Monastic Museum of Agapia Monastery
How many gold and silver jewels of inestimable value were stolen by the Ottoman besiegers and other predators from our churches and monasteries throughout hundreds of years, we cannot know, since they were melted and turned into “rascal” silver and gold. Nuns and monks of those places have worked with accuracy others and more beautiful, hardworking and skillful with their hands, and today we can admire them in the monastery museums.

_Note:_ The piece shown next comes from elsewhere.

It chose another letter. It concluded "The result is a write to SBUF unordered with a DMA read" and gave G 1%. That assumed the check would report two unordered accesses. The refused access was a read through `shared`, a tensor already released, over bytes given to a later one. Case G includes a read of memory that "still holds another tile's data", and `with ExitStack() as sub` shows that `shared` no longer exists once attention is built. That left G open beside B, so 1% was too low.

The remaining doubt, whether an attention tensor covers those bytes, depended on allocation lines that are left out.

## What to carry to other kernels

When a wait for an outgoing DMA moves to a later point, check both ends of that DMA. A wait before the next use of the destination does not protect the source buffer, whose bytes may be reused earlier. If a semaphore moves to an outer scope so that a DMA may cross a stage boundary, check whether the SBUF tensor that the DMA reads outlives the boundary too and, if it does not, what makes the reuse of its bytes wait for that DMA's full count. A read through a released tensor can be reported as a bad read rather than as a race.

Treasure from the Agapia Monastery highlights artistic activities cultivated here over the centuries, such as: embroidery, plasty metal, the art of the canonicals manufacture and the art of weaving carpets. In a room of the Museum, dedicated to these activities are exposed, for example, canonicals, robes, embroidered pieces and handmade carpets by nuns, which completes the museum’s collection. Among the pieces exhibited in the their hall at the Agapia Monastery Museum are, in the first instance, icons. There are icons painted in tempera on wood, some silver framed, icons painted on glass, ouches for the Gospels, candles, candlesticks, crosses for table, and other jewels church, all belonging to the eighteenth and nineteenth centuries.

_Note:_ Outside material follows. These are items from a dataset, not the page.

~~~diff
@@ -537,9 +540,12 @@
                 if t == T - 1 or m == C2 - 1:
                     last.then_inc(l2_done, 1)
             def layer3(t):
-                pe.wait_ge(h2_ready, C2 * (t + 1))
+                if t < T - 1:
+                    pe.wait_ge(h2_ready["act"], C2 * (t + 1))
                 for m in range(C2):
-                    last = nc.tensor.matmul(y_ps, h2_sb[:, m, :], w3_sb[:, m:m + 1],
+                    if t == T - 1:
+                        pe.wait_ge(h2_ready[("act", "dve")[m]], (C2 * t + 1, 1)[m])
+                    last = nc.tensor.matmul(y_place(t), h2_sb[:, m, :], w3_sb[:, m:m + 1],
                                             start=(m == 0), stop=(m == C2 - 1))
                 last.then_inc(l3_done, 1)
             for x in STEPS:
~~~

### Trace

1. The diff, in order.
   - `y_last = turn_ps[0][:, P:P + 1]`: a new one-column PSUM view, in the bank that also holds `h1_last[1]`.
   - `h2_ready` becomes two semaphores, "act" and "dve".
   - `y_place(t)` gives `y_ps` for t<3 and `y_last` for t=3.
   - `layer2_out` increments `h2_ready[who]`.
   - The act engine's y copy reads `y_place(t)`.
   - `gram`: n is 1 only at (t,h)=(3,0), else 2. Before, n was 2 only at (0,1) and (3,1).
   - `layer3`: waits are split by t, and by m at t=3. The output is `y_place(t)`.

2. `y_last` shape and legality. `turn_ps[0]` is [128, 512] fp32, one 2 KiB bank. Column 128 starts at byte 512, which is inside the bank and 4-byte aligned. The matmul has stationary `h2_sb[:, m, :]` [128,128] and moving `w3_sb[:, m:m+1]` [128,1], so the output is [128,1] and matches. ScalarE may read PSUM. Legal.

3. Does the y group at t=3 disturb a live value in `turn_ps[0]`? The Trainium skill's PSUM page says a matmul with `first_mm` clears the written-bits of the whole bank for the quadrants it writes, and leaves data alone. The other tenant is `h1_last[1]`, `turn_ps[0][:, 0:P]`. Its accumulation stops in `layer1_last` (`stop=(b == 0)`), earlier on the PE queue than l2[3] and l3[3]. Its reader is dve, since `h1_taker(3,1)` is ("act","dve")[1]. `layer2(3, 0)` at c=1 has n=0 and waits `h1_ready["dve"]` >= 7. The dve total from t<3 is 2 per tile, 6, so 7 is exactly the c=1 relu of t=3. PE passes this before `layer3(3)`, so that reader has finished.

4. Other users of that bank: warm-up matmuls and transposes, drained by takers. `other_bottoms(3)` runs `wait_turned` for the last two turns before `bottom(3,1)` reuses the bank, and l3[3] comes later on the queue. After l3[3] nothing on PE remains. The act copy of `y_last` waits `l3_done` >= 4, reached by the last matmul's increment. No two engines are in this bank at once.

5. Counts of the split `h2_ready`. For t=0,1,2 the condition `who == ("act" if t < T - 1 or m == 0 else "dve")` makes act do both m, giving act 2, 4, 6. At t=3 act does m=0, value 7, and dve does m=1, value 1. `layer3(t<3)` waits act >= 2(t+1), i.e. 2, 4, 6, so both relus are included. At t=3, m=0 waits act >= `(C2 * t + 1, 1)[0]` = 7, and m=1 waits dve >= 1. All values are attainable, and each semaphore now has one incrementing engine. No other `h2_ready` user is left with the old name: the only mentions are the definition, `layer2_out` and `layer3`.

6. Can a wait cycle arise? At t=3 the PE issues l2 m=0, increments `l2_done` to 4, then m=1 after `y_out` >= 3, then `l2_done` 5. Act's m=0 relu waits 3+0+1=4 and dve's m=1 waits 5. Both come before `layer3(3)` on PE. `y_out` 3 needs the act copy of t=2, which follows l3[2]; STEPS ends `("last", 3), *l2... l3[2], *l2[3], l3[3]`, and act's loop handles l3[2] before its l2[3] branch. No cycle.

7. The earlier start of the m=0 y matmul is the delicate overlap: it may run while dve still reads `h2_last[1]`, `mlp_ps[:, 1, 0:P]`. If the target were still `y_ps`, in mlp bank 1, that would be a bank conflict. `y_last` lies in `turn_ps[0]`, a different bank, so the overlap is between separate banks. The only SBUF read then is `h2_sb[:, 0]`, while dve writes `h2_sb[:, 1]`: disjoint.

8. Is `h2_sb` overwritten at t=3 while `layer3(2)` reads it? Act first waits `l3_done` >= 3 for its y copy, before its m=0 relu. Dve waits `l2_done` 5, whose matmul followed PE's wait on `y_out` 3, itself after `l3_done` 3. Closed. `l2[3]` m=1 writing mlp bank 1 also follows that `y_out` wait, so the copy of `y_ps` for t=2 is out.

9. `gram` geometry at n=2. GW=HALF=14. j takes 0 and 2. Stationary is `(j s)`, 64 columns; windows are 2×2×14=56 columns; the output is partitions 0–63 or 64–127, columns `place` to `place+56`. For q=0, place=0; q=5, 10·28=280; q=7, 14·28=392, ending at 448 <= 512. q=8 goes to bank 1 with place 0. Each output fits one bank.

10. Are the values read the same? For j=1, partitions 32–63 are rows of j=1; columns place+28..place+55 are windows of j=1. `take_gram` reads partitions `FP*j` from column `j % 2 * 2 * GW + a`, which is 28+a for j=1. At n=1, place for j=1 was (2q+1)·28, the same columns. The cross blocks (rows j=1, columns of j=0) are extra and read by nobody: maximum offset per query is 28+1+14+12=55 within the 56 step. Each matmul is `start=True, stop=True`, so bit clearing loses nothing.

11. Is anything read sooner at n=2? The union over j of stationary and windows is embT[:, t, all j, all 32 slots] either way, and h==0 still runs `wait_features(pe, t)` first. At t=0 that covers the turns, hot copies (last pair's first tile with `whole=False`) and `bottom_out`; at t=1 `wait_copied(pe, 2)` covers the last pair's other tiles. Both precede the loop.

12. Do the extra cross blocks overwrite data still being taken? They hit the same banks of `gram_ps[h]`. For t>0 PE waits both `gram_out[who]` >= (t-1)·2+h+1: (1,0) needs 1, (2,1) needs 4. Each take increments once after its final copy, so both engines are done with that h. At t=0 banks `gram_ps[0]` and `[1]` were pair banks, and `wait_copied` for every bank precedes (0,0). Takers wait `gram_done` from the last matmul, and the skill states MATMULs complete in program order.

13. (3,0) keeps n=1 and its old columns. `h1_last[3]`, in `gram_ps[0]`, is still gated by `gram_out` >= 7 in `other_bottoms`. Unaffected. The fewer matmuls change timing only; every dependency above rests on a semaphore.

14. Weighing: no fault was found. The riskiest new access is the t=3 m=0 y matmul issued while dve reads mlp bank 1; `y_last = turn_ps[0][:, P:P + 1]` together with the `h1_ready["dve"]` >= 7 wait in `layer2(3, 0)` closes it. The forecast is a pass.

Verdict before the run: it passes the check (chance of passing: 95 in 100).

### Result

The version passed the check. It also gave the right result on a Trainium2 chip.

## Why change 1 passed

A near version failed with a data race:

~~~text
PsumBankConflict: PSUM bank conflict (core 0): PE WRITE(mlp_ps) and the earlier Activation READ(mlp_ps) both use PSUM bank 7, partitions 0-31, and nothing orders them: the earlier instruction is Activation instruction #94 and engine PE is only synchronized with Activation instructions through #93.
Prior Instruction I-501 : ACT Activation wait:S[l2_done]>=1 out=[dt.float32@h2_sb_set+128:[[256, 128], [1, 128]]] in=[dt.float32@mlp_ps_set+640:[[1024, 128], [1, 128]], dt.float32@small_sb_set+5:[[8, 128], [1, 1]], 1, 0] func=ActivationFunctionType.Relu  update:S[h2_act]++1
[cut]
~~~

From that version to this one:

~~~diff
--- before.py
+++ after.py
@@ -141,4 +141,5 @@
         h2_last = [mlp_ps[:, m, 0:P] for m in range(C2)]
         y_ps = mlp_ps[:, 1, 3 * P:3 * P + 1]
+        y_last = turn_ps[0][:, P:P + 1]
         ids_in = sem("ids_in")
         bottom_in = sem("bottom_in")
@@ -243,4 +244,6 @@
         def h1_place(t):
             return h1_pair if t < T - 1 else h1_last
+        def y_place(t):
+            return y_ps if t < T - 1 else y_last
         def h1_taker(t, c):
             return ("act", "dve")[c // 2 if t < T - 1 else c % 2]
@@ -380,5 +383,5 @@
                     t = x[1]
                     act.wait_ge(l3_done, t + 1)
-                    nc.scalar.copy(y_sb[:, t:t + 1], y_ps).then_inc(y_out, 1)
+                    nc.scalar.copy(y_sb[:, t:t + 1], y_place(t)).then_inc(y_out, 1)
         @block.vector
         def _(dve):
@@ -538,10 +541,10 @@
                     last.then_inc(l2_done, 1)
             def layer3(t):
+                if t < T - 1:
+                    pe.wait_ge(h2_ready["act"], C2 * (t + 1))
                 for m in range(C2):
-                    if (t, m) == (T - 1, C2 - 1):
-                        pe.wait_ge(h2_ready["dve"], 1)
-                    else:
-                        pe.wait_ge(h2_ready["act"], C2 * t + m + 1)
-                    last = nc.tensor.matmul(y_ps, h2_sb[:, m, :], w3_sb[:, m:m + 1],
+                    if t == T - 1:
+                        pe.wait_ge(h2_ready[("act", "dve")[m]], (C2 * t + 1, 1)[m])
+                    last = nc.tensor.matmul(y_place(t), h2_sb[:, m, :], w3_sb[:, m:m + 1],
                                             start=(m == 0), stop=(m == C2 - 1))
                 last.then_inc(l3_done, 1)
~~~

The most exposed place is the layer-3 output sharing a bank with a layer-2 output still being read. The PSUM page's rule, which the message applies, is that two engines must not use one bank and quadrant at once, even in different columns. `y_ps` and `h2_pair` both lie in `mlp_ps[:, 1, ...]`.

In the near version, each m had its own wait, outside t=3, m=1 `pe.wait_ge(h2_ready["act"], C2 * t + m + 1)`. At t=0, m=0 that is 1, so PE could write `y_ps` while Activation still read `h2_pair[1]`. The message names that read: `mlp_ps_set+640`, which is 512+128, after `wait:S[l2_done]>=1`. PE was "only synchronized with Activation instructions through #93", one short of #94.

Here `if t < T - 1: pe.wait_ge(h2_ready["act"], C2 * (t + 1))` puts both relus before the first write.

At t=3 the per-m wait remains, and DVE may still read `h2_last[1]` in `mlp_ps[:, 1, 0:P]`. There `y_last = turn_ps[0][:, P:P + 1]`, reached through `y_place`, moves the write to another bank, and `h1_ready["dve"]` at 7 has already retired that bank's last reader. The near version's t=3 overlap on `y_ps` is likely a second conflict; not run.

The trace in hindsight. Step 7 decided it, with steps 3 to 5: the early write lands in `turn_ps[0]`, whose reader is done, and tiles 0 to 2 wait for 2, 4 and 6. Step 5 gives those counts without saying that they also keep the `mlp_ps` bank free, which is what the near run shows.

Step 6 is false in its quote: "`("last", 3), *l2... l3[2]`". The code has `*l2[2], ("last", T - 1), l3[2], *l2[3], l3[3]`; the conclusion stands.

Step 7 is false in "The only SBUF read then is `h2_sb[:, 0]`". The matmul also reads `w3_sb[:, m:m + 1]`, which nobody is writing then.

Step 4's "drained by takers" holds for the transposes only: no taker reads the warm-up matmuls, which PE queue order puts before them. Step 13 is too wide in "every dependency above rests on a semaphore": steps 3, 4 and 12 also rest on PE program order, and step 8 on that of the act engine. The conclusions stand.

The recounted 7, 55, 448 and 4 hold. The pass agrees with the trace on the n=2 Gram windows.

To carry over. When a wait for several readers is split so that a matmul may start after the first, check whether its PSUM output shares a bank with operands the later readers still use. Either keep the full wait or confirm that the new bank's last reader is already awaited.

Agapia Monastery Museum, the first monastic museum of Moldova, excels with the 29 works with the signature of painter Nicolae Grigorescu, exposed in a room dedicated to the painter, works created between 1858 – 1860, when he painted the monastery church. In the museum exists a hall dedicated to Romanian writers of classics literature who passed by Agapia, have written about Agapia, or have lived in the monastery.
Agapia Monastery boasts that it is the only one that has an interactive museum, The Museum Vivant arranged in 2013 in a monastic house about 350 years old and renovated as a museum vivant and also guest house where the nuns can be seen as live their life as working in the Potteries, weaving, painting, bakery workshops.
The exhibition spaces where are all these wonderful masterpieces are so arranged that enables the visitor to contemplate at leisure, to linger in front of each exhibit in order to understand the atmosphere of the time in which they were created, and not least, to participate with nuns within the Museum Vivant to a lesson of authentic Orthodox Christian spirituality specific to Romanian people.